November 3, 20241 yr Hi, I also had this problem (main problem was slow SMB transfer to my Unraid server (stuck at around 25-30 MB/sec)) and it seems to be finally fixed. My Hardware is not the problem at all (Ryzen 9 / actual Ryzen 7, NVMEs, etc). I have 2.5GBit NICs and also some 2.5GBit Switches (Aliexpress). Tried a lot and it's fixed now. I think changing MTU to 9000 on the Unraid Server + Clients fixed it finally, but here a list of what I did: -------------------------------------------------------------------------------- https://www.youtube.com/watch?v=t6MZGboDMZs&t=9s --> all of suggested tweaks -------------------------------------------------------------------------------- SMB Performance Tuning -------------------------------------------------------------------------------- Permit exclusive Shares --> Yes MTU 9000 (Unraid) + Windows clients --------------------------------------------------------------------------------
December 9, 20241 yr Author On 9/8/2024 at 12:49 AM, Yock said: @bryce2113 Run the "dd if=/dev/zero of=/mnt/cache/temp/test.img bs=16G count=20 oflag=dsync status=progress" (change the destination in the command to fit your server) and see what the internal results are. Might point to if it's internal or network problem. Btw. as you can see i'm far from an expert but the result of this should at least be interesting. Edit: Changed some numbers i f.ed up. Picking this back up again. I ran this command, but changed to use a 16GB .mkv file. Max transfer was right around 400MB/s, which is coincidentally the max speed I'm seeing over SMB. No clue what's going on other than this likely points to some internal issue within Unraid. Which I pretty much already knew since iPerf results are right around ~9gbs. After 10+ years on Unraid I'm seriously consider switching to TrueNAS to get speed back.
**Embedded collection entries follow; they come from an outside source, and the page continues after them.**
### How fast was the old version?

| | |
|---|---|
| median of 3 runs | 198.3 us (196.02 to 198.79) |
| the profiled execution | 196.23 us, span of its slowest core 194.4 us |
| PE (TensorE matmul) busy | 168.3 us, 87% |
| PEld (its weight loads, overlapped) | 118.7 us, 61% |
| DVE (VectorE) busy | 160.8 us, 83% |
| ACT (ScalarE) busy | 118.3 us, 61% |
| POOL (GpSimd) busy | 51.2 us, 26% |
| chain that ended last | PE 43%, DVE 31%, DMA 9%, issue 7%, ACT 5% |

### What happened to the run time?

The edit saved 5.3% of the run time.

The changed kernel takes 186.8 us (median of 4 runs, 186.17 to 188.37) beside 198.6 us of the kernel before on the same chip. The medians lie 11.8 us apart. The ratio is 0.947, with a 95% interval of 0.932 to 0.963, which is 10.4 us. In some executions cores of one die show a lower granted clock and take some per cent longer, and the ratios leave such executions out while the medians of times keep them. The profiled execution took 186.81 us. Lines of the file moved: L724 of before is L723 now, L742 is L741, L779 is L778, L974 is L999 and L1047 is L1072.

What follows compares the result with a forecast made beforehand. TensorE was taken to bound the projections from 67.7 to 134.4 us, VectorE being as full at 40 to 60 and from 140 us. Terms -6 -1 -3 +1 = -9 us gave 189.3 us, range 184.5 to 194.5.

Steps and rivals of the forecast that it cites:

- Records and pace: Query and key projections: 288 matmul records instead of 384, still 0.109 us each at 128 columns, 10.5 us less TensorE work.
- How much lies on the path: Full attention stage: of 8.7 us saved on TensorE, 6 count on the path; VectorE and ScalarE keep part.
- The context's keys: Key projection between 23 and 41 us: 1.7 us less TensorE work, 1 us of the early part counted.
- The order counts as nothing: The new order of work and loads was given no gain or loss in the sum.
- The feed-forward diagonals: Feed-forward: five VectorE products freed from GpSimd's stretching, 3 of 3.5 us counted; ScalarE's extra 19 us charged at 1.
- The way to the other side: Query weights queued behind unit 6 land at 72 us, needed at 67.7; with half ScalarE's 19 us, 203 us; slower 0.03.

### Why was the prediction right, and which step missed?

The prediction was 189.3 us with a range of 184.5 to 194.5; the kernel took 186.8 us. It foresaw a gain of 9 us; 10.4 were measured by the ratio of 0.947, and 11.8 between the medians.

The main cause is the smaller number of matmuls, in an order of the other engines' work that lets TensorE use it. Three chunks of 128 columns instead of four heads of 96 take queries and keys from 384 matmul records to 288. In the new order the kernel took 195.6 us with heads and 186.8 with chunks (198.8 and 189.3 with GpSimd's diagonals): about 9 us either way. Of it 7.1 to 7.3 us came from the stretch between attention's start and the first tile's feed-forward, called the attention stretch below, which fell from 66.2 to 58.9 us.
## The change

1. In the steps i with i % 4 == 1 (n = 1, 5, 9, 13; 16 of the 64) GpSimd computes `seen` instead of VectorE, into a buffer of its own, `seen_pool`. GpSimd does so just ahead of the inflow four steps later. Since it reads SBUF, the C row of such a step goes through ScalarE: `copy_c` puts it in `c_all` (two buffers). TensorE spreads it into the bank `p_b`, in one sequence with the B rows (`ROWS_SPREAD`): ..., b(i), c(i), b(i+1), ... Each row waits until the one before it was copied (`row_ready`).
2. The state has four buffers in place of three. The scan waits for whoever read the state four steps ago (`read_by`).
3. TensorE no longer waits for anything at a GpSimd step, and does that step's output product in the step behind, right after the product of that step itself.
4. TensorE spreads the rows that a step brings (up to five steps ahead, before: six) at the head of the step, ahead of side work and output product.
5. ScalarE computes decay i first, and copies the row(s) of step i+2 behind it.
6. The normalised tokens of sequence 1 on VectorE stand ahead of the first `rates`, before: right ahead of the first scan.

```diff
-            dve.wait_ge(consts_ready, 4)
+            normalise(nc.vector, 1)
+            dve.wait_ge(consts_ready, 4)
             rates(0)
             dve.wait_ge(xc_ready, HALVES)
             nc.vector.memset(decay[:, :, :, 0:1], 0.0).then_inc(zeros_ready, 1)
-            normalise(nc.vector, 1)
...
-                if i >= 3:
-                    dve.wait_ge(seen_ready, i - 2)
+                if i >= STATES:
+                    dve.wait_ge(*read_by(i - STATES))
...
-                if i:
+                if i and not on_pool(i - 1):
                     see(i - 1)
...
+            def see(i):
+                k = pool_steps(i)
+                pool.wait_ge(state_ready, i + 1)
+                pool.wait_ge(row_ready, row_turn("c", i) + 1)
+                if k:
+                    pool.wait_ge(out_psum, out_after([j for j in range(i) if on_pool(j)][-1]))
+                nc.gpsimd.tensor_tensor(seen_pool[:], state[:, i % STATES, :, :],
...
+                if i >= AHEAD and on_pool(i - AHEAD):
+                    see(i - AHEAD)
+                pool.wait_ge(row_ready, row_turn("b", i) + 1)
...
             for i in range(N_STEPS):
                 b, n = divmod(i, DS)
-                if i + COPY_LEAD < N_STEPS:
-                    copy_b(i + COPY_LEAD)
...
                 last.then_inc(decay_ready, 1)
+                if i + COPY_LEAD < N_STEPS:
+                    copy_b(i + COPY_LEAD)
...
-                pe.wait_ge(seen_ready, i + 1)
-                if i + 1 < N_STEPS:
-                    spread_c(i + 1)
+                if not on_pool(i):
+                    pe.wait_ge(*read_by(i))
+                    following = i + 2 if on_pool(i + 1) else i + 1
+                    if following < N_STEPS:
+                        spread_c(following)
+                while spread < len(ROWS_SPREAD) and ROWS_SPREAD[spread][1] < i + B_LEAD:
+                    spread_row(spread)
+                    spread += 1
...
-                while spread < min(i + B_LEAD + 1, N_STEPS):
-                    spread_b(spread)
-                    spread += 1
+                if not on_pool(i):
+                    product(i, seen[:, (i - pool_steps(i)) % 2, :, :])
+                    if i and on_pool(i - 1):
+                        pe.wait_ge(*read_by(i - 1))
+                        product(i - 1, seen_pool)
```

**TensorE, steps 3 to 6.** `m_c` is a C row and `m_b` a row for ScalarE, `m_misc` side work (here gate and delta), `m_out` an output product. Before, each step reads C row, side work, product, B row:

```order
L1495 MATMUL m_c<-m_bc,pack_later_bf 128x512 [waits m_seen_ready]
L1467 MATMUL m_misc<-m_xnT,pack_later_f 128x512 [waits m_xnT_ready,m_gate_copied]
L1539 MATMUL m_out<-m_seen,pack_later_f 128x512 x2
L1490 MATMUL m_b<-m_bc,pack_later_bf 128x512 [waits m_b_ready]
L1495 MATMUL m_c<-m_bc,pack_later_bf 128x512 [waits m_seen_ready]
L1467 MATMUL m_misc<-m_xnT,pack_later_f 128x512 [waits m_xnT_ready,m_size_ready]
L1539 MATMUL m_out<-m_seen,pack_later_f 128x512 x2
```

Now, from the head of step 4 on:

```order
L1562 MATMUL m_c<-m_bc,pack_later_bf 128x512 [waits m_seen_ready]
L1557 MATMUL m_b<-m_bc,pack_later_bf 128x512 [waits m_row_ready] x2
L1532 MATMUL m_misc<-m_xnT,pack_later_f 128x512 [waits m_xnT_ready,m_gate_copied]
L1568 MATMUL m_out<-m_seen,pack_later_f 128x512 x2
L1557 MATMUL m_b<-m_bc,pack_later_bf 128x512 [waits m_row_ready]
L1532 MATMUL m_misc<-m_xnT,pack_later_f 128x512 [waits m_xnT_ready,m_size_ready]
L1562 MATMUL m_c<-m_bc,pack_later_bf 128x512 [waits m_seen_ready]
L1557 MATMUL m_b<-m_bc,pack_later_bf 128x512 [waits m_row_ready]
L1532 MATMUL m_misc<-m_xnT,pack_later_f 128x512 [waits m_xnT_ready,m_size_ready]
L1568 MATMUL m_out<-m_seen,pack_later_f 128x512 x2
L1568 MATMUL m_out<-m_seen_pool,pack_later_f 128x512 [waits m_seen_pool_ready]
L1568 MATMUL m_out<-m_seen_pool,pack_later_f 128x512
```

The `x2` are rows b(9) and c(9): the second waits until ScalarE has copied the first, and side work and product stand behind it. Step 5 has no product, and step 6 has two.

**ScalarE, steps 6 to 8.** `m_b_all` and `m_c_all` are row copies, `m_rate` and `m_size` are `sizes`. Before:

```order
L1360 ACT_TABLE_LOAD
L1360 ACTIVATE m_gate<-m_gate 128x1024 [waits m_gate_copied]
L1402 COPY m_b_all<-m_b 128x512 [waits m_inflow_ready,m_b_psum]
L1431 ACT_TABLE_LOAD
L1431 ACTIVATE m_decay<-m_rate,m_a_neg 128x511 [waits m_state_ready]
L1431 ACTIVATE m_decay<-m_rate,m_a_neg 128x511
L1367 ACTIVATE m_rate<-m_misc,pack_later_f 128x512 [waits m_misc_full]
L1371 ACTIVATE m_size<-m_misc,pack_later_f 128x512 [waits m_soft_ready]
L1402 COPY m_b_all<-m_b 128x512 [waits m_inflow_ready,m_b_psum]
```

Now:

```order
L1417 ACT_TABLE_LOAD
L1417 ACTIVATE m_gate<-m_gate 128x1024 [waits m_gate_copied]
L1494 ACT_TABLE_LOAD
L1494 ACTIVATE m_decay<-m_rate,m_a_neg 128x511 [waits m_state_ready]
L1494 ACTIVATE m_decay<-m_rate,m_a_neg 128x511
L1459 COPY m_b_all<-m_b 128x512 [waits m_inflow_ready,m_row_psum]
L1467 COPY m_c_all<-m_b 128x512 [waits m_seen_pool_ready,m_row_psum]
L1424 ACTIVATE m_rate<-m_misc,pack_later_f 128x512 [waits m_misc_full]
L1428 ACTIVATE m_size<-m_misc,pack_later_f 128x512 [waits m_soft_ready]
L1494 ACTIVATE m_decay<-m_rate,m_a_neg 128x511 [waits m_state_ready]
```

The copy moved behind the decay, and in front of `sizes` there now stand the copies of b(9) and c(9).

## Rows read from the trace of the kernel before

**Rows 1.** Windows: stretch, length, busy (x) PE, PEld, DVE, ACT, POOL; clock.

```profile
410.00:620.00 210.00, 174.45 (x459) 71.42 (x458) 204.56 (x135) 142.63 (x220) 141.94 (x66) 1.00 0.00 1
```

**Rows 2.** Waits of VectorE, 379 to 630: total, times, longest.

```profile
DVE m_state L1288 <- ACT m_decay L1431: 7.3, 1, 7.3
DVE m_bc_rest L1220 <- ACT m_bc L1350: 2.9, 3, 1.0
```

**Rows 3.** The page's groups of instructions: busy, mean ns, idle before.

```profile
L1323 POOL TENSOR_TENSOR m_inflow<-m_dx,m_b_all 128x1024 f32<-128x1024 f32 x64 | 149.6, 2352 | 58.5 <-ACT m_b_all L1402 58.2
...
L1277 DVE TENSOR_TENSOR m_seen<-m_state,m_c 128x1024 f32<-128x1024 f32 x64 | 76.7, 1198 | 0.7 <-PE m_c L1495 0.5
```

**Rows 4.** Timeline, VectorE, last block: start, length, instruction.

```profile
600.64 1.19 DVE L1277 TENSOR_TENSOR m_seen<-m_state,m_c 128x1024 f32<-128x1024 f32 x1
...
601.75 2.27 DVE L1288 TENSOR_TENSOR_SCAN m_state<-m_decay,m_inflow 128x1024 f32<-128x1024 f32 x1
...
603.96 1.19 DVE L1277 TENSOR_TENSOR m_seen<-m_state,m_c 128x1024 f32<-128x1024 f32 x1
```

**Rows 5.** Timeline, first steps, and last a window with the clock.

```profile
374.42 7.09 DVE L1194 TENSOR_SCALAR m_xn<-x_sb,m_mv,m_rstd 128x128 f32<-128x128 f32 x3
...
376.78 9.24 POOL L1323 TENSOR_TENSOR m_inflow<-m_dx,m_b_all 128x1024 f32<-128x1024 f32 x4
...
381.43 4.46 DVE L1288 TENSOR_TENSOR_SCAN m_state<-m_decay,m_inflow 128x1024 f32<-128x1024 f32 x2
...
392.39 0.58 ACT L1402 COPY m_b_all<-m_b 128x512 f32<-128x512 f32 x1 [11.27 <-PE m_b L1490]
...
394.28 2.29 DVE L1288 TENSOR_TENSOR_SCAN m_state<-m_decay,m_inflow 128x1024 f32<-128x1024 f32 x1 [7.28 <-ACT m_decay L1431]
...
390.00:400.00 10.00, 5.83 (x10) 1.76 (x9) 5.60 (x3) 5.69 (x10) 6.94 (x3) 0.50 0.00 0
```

December 9, 20241 yr Author On 10/17/2024 at 6:06 PM, bpham said: Did you ever figure this out? I seem to be running into the same problem. SMB writes to nvme cache seem to cap out at about 350MB/s, however in the reverse direction I can pull my full speed. Iperf3 is showing 9Gbits to Unraid. At some point I had it writing at 700MB/s but I don't know what happened. Nope, still having the same issue.
December 9, 20241 yr Author I played around some more and am certain this is likely a FUSE issue. I enabled Exclusive Shares in Global Share Settings. I then created a share using only my NVME Pool has the Primary Storage, Secondary Storage set to None. SMB transfer was ~700MB/s. On the same share I selected the Array as the Secondary Storage, which skips Exclusive Shares option (i.e. uses FUSE again). Transfer speeds ~400MB/s. Not sure there is a great permanent way to avoid FUSE with a share that uses an NVME as primary but relies on Mover and the HDD array for storage.
December 9, 20241 yr Community Expert 7 hours ago, bryce2113 said: Not sure there is a great permanent way to avoid FUSE with a share that uses an NVME as primary but relies on Mover and the HDD array for storage. You can use the disk share.
December 11, 20241 yr On 12/9/2024 at 5:32 AM, bryce2113 said: I played around some more and am certain this is likely a FUSE issue. I enabled Exclusive Shares in Global Share Settings. I then created a share using only my NVME Pool has the Primary Storage, Secondary Storage set to None. SMB transfer was ~700MB/s. On the same share I selected the Array as the Secondary Storage, which skips Exclusive Shares option (i.e. uses FUSE again). Transfer speeds ~400MB/s. Not sure there is a great permanent way to avoid FUSE with a share that uses an NVME as primary but relies on Mover and the HDD array for storage. In Unraid Beta 7 you can set the CPU governor to performance, that gains me about 200MB/s. You can also do it with the "tips and tweaks" plugin.